Шутов долго думал и понял, в чем дело: государство, оправившись от потрясений, принялось вырабатывать единый для всех, сине-бело-красный с золотом, позитив, и любые группы граждан, предлагающие от себя позитив иной окраски и тональности, стали нарушителями госмонополии на важнейший символический капитал. Осознав, что сделался комком в каше, Шутов какое-то время строил планы — а не продать ли квартиру в Москве, не уехать ли десятью-двенадцатью семьями куда-нибудь далеко. Выкупить на Урале крепкие, серебряные от старости, дома в заброшенной деревне, поселиться среди природной каменной причудливости и хвойного шума, завести коров, косить траву, молиться Богу. Однако уральская идиллия вскоре была перечеркнута тем соображением, что в покое поселенцев не оставят ни в коем случае, потому что это будет уже не просто самодеятельность, а захват территории. Государство обязательно почувствует крохотную дырку в своей обширной шкуре, болезненный укол отчуждения. Шутов так и видел наезжающих со всех сторон милиционеров на мотоциклах с коляской, милиционеров на просмоленных моторных лодках; видел оцепление вокруг деревни из горланящих журналистов и тихих до поры спецназовцев, с трикотажными черными бошками на камуфляжных плечищах, очень всерьез вооруженных. Казалось — тупик.

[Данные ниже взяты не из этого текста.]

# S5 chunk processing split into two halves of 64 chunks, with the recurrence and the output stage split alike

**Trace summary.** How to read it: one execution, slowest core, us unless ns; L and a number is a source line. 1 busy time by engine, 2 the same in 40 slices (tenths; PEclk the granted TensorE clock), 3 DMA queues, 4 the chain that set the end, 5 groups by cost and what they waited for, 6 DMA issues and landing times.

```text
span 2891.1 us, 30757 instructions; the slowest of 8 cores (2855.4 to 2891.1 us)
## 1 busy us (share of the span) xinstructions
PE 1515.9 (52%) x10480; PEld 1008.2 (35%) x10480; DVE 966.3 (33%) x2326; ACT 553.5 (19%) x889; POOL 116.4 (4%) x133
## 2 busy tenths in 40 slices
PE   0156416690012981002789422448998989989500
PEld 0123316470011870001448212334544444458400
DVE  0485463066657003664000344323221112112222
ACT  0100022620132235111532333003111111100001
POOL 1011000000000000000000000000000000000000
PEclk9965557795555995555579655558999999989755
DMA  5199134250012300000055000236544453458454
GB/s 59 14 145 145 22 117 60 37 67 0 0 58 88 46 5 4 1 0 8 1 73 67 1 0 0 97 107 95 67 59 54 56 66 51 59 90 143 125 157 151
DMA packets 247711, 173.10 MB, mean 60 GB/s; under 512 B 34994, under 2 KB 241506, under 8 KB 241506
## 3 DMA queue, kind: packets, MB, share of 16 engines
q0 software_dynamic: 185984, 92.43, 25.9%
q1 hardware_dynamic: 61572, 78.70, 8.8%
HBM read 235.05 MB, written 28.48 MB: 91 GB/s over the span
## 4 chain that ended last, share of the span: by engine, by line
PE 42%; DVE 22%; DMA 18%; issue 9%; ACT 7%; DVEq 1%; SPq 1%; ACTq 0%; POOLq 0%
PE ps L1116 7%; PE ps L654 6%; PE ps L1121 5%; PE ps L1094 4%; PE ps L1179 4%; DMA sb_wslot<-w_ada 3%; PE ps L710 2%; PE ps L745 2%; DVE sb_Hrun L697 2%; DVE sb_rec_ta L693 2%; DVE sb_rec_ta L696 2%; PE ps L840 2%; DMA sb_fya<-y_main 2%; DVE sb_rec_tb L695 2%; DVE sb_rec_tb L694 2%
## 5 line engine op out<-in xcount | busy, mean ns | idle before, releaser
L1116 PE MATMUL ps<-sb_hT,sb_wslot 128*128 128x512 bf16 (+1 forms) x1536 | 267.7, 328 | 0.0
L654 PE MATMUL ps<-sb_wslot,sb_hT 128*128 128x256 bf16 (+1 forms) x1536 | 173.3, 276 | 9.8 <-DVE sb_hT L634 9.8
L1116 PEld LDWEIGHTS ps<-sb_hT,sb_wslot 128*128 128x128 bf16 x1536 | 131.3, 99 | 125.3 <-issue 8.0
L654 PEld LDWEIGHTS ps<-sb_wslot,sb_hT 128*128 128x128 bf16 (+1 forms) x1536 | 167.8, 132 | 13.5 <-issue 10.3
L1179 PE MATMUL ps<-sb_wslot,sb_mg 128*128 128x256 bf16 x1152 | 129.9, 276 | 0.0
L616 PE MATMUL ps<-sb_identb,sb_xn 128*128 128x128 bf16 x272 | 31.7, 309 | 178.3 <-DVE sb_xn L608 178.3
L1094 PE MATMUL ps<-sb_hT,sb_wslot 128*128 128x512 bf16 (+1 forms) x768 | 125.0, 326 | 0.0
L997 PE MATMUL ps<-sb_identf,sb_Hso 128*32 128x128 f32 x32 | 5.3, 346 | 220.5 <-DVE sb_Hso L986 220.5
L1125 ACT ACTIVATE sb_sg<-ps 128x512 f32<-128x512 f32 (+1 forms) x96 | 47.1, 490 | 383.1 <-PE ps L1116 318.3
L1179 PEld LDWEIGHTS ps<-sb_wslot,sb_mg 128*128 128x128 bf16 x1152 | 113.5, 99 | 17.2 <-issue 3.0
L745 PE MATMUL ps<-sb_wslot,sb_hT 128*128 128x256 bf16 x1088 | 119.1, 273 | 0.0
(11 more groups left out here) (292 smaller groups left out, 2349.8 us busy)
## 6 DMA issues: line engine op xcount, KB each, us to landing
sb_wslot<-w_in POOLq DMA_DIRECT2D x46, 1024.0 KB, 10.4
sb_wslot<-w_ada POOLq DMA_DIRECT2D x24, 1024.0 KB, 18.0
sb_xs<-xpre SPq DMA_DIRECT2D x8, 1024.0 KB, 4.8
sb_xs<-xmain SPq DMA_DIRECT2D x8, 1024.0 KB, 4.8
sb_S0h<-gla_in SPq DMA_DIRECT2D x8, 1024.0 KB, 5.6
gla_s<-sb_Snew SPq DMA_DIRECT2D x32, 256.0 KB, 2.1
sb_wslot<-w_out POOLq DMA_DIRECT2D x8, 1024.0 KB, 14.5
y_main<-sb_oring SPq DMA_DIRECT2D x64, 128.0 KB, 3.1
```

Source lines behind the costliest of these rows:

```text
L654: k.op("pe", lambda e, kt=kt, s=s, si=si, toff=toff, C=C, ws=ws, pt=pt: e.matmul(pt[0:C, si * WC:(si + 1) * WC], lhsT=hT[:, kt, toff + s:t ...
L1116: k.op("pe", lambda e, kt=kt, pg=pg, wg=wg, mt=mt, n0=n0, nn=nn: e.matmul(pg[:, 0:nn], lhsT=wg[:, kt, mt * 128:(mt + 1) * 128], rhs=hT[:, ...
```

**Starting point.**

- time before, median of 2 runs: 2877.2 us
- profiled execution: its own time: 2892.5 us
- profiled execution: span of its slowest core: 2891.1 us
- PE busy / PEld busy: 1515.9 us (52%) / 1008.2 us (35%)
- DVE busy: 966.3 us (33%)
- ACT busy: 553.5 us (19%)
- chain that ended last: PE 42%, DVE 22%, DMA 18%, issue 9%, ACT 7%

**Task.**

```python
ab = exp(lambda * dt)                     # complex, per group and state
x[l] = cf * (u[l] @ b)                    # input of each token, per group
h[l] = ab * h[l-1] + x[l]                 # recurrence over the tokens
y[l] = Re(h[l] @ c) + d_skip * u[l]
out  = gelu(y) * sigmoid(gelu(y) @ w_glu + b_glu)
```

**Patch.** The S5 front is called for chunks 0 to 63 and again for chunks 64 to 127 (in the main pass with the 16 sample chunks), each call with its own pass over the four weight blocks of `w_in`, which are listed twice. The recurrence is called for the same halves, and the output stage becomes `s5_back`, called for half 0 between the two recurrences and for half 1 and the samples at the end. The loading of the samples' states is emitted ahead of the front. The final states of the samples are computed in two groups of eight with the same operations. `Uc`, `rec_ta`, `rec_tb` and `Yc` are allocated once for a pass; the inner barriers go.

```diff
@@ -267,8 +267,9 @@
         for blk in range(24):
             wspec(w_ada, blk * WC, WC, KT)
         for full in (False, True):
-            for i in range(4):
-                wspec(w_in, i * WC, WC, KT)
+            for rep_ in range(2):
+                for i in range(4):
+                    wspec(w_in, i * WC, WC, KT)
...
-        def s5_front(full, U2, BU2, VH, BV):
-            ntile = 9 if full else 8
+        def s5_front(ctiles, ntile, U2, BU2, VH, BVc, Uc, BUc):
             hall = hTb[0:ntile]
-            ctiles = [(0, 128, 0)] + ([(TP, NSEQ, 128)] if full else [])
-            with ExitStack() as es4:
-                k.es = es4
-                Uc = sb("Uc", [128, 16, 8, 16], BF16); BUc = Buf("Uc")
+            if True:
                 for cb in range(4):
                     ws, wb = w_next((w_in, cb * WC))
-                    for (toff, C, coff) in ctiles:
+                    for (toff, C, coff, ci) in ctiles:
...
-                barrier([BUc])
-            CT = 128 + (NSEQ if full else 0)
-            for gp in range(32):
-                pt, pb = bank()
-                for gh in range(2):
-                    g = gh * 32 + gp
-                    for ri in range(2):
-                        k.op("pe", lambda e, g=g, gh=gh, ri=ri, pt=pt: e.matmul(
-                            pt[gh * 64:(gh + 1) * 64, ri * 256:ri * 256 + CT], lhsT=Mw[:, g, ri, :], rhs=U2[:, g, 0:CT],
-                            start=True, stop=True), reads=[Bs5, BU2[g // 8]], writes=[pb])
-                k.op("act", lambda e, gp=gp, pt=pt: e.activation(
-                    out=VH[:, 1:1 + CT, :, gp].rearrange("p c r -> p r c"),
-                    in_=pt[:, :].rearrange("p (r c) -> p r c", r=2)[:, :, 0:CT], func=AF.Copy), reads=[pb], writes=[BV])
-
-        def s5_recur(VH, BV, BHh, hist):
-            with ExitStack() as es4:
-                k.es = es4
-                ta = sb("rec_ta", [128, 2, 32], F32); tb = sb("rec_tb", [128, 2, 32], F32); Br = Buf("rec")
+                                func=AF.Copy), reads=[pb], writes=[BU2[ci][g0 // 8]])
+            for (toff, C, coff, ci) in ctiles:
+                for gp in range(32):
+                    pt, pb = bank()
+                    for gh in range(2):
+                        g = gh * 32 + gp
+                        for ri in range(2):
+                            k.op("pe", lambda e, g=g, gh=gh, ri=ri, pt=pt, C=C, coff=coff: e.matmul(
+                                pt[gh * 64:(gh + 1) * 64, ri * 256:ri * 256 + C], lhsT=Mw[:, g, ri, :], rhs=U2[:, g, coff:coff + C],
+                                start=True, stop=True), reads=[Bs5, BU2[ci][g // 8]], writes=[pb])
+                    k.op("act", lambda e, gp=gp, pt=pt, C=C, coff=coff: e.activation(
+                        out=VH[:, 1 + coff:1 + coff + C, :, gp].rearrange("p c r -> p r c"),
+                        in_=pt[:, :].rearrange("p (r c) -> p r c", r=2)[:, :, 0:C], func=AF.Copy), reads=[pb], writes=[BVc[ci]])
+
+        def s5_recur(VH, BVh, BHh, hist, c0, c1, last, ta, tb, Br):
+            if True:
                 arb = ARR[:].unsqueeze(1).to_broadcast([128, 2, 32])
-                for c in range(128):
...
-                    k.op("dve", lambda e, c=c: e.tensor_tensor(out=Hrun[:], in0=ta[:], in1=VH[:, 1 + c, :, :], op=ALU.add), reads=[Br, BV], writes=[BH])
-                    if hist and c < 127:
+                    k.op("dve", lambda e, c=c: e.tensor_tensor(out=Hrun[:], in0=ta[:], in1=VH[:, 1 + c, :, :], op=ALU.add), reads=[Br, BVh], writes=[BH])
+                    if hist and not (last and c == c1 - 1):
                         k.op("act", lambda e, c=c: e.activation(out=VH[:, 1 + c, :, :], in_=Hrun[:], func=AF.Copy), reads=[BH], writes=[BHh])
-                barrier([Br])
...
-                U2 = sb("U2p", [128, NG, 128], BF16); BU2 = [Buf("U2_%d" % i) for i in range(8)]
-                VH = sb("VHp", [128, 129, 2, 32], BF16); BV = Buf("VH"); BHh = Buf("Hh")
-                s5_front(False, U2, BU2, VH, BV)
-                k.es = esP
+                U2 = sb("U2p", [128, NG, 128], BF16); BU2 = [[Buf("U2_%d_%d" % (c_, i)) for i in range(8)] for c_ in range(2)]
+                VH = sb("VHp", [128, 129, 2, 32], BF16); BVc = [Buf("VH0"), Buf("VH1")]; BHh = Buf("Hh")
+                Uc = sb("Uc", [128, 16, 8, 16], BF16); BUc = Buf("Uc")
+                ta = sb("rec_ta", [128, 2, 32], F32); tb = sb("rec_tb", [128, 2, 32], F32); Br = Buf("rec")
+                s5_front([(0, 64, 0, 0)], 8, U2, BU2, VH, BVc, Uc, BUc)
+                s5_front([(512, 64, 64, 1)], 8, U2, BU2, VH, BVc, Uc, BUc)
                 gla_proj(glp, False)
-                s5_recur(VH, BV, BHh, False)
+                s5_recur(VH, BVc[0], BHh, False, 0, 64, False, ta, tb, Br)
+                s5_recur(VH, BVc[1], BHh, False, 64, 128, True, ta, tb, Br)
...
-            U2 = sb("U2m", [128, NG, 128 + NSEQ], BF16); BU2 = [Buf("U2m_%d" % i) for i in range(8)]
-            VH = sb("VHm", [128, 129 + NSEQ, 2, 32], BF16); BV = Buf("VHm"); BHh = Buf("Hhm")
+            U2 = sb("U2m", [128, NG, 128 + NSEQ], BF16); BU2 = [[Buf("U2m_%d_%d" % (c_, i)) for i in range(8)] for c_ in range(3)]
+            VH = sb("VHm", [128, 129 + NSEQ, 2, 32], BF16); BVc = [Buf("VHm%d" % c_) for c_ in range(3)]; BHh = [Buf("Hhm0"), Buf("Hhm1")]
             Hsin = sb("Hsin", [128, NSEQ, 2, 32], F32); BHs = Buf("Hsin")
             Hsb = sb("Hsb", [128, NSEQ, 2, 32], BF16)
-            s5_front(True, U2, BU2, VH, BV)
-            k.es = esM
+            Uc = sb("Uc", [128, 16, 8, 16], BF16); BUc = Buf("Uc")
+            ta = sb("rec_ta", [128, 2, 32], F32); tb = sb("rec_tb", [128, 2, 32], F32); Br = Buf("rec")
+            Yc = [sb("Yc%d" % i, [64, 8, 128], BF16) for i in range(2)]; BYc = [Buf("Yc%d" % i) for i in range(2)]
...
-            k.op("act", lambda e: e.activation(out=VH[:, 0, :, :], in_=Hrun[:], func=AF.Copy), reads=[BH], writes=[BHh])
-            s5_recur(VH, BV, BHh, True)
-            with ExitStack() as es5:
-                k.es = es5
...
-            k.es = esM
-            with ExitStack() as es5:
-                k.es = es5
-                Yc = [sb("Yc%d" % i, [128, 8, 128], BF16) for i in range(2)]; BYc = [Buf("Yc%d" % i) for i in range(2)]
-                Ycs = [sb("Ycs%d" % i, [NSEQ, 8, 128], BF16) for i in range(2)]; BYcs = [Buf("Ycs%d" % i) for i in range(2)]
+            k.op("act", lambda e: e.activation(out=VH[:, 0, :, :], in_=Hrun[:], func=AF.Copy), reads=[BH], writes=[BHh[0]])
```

Решение Шутову подсказал пьяненький мужичонка в легком не по сезону, бумажном на холоде плащике, в раззявленных башмачищах, измаранных еще осенней посеревшей грязью, присохшей мертво, как бетон. Испитая морда мужичонки, от которой остались одни морщины и грубые кости, свидетельствовала о большом алкогольном стаже; он шарашился у выхода из метро, хватал пустые бутылки, что оставляла на бортике и на ступенях пивная молодежь, скрежетал туго набитой стеклом матерчатой сумкой, спотыкался, пихал людей. На мужичонку никто не смотрел: люди, в клубах сырого пара, текли из мокрой январской подземки, бежали по едким, насыщенным химией лужам, и даже тот, кто натыкался на дурно пахнущее чучело, поспешно отводил глаза. Все в этом алкоголике, от распухших башмаков до непокрытой лысинки, видом напоминавшей яичко в растрепанном гнезде, взывало к сильным чувствам — от жалости до презрения к человеческой природе; тем не менее, он был невидимкой, единственный из всех.